In what follows, $B$, $m$, and $n$ are hyperparameters of the algorithm.

::: codebox
$b = 1, \ldots, B$ Draw a bootstrap sample ${\cal D}_b$ of size $n$ from ${\cal D}$ Grow a tree $T_b$ on data ${\cal D}_b$ by recursively: Select $m$ variables at random from the $d$ variables Pick the best variable and split point among the $m$ variables Split the node tree $T_b$
:::

Given the ensemble of trees, vote to make a prediction on a new $x$.

### Tree variants and tradeoffs

There are many variations on the tree theme. One is to employ different regression or classification methods in each leaf. For example, a linear regression might be used to model the examples in each leaf, rather than using a constant value.

In the relatively simple trees that we've considered, splits have been based on only a single feature at a time, and with the resulting splits being axis-parallel. Other methods for splitting are possible, including consideration of multiple features and linear classifiers based on those, potentially resulting in non-axis-parallel splits. Complexity is a concern in such cases, as many possible combinations of features may need to be considered, to select the best variable combination (rather than a single split variable).
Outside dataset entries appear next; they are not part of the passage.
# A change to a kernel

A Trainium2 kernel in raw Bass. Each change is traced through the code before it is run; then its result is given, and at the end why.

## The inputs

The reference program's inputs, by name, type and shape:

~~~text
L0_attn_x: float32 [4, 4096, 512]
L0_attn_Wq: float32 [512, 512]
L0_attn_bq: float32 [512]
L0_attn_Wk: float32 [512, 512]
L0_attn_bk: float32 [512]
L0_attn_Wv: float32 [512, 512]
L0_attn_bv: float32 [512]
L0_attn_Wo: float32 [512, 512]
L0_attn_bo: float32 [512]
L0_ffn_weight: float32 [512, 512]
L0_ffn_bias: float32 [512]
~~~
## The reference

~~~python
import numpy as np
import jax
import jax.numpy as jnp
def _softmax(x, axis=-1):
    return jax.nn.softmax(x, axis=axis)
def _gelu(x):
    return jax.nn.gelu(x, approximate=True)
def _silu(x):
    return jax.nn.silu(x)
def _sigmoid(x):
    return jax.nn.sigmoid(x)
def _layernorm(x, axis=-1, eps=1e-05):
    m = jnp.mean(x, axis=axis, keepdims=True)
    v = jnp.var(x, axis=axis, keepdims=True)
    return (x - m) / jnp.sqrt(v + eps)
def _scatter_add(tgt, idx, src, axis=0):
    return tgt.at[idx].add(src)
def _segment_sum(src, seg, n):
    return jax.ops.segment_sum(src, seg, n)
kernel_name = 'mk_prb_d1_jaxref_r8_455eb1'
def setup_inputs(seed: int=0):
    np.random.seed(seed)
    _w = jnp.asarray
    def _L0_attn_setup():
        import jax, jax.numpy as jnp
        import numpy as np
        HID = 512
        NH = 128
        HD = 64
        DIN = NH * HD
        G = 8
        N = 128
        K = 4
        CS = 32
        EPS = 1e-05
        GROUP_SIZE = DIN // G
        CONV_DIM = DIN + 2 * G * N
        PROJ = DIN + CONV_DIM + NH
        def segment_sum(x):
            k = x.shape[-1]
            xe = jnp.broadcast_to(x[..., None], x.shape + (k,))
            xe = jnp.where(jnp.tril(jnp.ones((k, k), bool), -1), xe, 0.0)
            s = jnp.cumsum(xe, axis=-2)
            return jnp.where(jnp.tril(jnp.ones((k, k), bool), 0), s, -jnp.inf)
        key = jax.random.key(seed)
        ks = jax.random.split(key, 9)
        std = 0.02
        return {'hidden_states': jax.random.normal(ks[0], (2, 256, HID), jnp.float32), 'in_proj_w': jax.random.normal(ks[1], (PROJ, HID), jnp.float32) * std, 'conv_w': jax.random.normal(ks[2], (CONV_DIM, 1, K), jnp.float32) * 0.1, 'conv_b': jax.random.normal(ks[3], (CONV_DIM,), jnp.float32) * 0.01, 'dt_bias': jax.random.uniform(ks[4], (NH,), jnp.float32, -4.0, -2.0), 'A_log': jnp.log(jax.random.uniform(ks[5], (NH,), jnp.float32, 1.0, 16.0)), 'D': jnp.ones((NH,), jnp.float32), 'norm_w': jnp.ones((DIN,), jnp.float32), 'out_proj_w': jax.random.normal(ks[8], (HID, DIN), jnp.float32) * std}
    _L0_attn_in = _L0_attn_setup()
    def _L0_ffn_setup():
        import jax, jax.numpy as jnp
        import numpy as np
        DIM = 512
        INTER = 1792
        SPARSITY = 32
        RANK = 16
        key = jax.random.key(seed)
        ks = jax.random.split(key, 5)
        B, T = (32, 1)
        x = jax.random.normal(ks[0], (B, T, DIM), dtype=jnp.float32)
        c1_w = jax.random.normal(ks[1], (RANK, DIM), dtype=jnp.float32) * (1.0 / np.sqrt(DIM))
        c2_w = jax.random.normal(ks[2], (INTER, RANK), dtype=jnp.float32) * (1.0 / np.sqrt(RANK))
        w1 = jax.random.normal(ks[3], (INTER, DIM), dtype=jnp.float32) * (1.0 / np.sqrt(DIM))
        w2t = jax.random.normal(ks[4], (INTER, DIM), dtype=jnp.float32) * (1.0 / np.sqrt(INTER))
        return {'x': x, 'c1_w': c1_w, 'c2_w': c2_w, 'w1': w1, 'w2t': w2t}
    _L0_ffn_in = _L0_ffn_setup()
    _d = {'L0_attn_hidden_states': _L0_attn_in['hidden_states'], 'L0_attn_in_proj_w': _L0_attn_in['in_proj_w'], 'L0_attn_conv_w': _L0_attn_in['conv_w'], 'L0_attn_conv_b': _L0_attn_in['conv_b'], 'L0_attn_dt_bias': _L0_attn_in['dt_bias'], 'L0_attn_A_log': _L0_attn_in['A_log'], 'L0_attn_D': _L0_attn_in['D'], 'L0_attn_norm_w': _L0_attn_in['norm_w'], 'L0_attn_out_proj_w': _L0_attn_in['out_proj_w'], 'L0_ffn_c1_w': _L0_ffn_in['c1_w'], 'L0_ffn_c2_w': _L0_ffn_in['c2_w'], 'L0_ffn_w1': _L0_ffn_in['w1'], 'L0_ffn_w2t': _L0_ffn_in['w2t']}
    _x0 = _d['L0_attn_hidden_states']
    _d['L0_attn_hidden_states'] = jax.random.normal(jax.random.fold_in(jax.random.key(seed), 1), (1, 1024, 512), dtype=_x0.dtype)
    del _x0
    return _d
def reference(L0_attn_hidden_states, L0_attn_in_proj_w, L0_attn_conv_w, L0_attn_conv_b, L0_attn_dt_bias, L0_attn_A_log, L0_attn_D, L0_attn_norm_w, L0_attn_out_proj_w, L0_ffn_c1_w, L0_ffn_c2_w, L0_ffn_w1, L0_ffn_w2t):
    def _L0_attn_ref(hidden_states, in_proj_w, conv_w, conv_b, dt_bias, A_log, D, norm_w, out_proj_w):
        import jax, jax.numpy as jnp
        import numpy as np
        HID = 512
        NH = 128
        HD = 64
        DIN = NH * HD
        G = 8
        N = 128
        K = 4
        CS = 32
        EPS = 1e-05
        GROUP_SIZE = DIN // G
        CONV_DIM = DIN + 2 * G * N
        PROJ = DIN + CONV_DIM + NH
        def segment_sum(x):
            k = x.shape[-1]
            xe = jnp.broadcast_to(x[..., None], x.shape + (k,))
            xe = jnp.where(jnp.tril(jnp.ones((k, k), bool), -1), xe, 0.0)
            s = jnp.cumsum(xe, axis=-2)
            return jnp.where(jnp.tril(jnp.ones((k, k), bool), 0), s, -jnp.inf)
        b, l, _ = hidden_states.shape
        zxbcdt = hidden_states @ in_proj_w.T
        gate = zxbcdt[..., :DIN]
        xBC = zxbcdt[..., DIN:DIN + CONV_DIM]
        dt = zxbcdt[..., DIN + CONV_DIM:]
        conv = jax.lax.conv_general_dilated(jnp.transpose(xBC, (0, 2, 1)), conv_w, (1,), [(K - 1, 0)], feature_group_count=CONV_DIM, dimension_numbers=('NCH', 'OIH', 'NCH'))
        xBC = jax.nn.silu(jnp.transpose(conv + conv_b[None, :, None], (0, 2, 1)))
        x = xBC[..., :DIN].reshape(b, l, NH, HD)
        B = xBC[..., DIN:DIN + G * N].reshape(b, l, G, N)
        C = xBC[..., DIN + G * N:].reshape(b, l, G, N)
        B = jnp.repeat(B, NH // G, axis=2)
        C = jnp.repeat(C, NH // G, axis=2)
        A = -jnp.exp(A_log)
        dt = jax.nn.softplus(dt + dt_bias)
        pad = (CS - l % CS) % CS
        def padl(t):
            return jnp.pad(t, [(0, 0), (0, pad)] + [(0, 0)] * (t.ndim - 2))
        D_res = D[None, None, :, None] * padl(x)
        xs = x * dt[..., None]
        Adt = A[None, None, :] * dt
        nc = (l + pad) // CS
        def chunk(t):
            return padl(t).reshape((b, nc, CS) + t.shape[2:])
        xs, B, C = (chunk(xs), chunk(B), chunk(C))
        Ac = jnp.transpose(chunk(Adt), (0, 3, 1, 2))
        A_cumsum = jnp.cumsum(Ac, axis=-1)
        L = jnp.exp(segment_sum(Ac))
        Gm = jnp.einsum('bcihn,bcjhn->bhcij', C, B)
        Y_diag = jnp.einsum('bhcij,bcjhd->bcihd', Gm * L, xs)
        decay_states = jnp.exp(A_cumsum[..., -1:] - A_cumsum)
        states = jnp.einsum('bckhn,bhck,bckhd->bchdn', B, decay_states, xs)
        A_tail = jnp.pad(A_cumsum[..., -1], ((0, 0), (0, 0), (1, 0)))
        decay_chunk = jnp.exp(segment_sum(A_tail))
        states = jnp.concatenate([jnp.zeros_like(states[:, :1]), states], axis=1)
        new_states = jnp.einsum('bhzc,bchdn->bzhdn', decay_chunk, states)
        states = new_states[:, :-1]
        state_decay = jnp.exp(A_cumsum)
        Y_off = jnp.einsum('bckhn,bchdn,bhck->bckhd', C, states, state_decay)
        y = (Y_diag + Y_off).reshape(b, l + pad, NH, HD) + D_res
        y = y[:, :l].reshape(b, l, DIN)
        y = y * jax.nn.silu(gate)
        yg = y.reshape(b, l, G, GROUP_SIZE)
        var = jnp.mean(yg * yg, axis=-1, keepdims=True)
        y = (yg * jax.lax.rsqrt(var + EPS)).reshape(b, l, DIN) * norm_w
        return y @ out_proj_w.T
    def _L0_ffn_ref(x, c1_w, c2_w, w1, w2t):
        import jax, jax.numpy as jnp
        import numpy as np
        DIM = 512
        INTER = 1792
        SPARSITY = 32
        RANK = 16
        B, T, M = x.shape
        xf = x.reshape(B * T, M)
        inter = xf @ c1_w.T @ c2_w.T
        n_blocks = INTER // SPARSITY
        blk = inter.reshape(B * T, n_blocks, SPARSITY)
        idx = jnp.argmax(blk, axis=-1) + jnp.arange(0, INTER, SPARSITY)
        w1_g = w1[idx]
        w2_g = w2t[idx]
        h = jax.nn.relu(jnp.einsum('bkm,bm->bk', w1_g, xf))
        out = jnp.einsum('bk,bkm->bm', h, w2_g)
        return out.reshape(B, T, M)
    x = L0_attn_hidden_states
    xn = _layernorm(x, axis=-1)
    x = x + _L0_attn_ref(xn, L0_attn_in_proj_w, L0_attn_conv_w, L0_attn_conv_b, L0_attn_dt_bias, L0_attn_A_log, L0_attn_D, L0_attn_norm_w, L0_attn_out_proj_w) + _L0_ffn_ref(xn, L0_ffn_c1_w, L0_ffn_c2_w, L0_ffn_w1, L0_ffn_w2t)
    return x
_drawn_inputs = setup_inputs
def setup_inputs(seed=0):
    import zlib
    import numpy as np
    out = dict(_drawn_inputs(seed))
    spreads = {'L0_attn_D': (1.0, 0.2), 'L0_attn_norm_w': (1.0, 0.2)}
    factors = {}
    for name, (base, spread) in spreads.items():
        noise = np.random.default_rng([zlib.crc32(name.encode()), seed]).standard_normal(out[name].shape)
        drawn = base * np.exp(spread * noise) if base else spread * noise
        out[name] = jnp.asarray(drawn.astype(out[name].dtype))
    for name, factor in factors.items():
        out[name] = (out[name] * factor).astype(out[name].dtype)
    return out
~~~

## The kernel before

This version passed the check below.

Another generalization is a *hierarchical mixture of experts*, where we make a "soft" version of trees, in which the splits are probabilistic (so every point has some degree of membership in every leaf). Such trees can be trained using a form of gradient descent. Combinations of bagging, boosting, and mixture tree approaches (e.g., *gradient boosted trees*) and implementations are readily available (e.g., XGBoost).

Trees have a number of strengths, and remain a valuable tool in the machine learning toolkit. Some benefits include being relatively easy to interpret, fast to train, and ability to handle multi-class classification in a natural way. Trees can easily handle different loss functions; one just needs to change the predictor and loss being applied in the leaves. Methods also exist to identify which features are particularly important or influential in forming the tree, which can aid in human understanding of the data set. Finally, in many situations, trees perform surprisingly well, often comparable to more complicated regression or classification models. Indeed, in some settings it is considered good practice to start with trees (especially random forest or boosted trees) as a "baseline" machine learning model, against which one can evaluate performance of more sophisticated models.